I am a huge fan of Bill Clinton. Even though he was never quite liberal enough for me and even though he was a bit manipulative and cynical for my tastes and even though he squandered so many opportunities by indulging in his taste for zaftig women, I have always admired the man. I was born during the Johnson administration and I am not sure I have seen a better politician in my life than Bubba. And I have long admired his wife; I believe she has massive strength to go through the Republican’s treatment if her and the complicity of the mainstream media in those attacks. While she was not my first choice for President, had she been the nominee, I would have supported her without hesitation. I would have sent her money, I would have worked for her and I would have done anything else I could have to see that she won t he presidency. Unlike a lot of people I didn’t begrudge her staying in the race even as it became less and less likely that she could ever secure the nomination. While I would have preferred that she get out awhile ago and allowed the campaign against John McCain to proceed, it was her right to stay in and it was also good for all the states that held their contests later in the cycle to finally have a say in choosing the nominee.
But yesterday’s results in North Carolina and Indiana have changed all of that. It is time for Senator Clinton, for the sake of her party and the sake of her legacy, to drop out of this race. I know this will be difficult for her. Less than one year ago she was all but the presumptive nominee and the primary season was a conclusion that had been reached and merely had to be played out. She has already lived in the White House and she knows all the good she could do as President. I get it. But she still has to quit.
She has been reduced to relying on ever more outlandish schemes to keep alive her hopes of getting the nomination. A couple of weeks ago it was all about her momentum and the fact that Obama had never won an actual primary election in a large state; all he had won were caucuses as if the opinions of people in Texas mattered less. Then it was all about who could reach the blue-collar workers better and just wait until we show that he cannot connect with rank-and-file Joe Sixpack –type voters.
And lately she has been employing her weakest but still most potentially divisive attack yet: She is arguing that the Florida and Michigan delegations should be seated exactly as they have been allotted. I find this argument to be repugnant. Michigan and Florida knew full well that they were jumping the queue and t hat they would be penalized if they held their contests before their sanctioned time and they did it anyway. And all the candidates agreed with them being penalized, Sen. Clinton too. Her name was the only one even on the ballot in Michigan and she and Sen. Obama both agreed to not campaign there or in Florida. And Sen. Clinton won both of those contests back when she was an even stronger candidate. Now she wants those results upheld because of the principal issue of “fairness” as she sees it. This is ridiculous; to allow the seating of those delegates would undermine the process that all the candidates agreed to before the primary season even started and it would encourage future states to jump ahead of their “turn” without fear of repercussion.

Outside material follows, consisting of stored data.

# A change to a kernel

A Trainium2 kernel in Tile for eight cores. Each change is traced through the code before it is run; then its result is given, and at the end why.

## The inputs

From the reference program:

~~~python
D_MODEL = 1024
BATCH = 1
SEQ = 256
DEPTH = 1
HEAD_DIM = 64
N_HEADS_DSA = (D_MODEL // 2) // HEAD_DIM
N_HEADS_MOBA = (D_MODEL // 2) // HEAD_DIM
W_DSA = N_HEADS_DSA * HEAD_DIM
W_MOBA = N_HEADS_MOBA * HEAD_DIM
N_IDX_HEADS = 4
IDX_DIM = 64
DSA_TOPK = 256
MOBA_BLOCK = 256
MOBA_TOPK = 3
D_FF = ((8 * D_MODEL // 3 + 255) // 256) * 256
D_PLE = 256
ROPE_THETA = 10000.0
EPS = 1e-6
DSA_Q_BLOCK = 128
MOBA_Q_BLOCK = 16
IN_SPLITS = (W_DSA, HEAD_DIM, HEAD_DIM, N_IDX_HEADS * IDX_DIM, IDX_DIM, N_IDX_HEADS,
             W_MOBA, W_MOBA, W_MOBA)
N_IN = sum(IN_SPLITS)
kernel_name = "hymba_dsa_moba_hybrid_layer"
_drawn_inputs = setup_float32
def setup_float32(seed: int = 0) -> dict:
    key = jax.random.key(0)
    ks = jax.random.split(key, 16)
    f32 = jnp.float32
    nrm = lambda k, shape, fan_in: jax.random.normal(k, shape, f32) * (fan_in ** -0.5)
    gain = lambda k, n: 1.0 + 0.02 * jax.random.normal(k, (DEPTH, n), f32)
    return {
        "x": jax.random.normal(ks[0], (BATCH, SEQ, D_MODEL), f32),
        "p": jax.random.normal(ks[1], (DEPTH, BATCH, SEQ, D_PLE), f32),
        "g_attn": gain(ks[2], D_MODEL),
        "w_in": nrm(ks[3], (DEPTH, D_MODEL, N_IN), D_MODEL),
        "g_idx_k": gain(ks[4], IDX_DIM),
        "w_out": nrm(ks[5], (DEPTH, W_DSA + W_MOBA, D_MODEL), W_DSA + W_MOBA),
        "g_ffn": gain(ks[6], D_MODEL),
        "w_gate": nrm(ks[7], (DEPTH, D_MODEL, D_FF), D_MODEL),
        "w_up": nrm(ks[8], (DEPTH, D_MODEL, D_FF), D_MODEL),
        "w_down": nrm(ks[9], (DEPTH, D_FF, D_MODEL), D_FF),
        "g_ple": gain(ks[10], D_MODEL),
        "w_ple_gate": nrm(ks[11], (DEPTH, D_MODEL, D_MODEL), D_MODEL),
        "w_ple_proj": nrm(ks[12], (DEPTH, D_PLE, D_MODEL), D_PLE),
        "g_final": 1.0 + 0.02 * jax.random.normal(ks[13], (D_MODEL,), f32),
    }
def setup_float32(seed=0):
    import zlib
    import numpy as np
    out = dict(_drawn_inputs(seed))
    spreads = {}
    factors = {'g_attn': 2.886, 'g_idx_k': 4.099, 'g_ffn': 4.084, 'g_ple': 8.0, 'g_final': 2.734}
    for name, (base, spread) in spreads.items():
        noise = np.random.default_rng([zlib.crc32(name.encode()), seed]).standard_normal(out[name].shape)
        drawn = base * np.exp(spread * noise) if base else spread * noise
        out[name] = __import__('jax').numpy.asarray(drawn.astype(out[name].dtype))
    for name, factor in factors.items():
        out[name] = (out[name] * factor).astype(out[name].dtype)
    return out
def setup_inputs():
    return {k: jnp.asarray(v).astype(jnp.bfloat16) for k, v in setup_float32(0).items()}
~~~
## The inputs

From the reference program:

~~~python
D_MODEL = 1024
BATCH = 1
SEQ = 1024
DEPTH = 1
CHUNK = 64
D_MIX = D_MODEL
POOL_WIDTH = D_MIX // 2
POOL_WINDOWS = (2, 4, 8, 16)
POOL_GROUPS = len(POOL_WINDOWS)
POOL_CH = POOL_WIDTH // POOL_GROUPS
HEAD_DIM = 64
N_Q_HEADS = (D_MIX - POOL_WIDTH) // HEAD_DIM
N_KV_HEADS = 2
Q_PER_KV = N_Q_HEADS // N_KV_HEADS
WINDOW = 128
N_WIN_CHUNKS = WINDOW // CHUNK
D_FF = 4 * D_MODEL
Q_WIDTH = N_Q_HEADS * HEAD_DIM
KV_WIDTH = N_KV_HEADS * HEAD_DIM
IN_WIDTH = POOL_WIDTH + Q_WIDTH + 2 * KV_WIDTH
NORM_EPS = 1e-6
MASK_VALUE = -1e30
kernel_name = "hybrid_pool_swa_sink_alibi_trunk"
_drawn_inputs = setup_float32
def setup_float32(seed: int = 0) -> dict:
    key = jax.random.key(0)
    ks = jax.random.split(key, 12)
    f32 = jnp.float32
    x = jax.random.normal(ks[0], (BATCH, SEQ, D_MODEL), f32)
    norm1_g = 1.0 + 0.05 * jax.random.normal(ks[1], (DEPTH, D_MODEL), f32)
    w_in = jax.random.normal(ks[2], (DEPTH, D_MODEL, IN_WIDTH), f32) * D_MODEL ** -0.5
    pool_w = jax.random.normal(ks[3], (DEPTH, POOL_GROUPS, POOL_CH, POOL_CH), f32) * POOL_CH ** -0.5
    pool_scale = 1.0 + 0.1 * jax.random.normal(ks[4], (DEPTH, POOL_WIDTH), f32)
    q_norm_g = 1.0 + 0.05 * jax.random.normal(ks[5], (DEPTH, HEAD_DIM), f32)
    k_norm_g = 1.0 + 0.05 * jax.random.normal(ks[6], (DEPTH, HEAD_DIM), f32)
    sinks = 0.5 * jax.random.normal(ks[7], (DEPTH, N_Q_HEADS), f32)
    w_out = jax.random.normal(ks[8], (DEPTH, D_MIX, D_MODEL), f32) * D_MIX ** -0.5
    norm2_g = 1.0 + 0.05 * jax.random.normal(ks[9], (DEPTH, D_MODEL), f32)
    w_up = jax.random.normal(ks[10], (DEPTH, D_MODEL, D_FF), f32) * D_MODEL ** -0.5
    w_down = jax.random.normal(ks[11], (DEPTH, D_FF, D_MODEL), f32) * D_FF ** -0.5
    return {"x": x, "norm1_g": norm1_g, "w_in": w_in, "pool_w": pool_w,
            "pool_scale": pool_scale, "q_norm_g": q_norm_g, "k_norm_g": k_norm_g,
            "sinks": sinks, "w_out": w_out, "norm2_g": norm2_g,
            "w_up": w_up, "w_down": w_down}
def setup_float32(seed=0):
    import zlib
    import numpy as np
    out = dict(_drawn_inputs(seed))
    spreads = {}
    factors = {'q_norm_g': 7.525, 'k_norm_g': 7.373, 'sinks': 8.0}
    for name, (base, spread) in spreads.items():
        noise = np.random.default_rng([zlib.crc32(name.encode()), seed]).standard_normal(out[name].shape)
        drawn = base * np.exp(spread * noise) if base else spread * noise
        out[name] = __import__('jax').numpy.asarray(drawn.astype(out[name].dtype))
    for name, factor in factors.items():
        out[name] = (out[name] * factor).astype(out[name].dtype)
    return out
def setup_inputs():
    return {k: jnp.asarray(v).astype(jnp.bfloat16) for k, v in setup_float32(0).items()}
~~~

The fact that Clinton is willing to place her own desire to be President ahead of what is good for the party. The kind of credentials battle and floor fight she is proposing would be devastating and would stall any campaign Obama wanted to get going. As long as Clinton was able to draw breath, well, I don’t like it but I could understand and accept it. But the game has now changed: She is out of money, she got creamed in North Carolina and barely won (assuming she did at all) in Indiana, a state she more or less admitted she needed to win to continue. Now, while she did win it, her margin was paper thin and significantly undercuts her ability to argue that she has demonstrated that Obama can’t win in the Midwest or with the white middle class. Certainly she won the white vote but it is naïve to accept that people who voted for Clinton will refuse to vote for Obama. Yes, there will be some soreheads out there who will refuse to get behind Obama for one reason or another, but I believe that most Democrats will come home for the election, especially after the campaign against John McCain begins in earnest.
It appears, to her credit, that Senator Clinton knows she is beaten. She loaned her campaign $6.4MM between mid-April and May 5th but if she is that low on money it means that donors are leaving her and she can’t continue. At some point it becomes a case of good money after bad. She canceled her morning media appearances today and she may be thinking of her exit strategy. Her “victory” speech and email sounded, as Keith Olberman said, “austere” and it certainly seems like she knows the end is nigh.
When you add it all together, this campaign has become untenable. It is a house of cards suddenly built on a tower in a high wing on a fault line. She is relying increasingly on kooky theories as to how she can get enough delegates and those theories all seem to involve seating the full contingents of Michigan and Florida and convincing superdelegates that she is still deserving of their support. She has not money except her own.
It’s time for Senator Clinton to do the honorable thing and step aside and help her party take back the White House before she does real damage.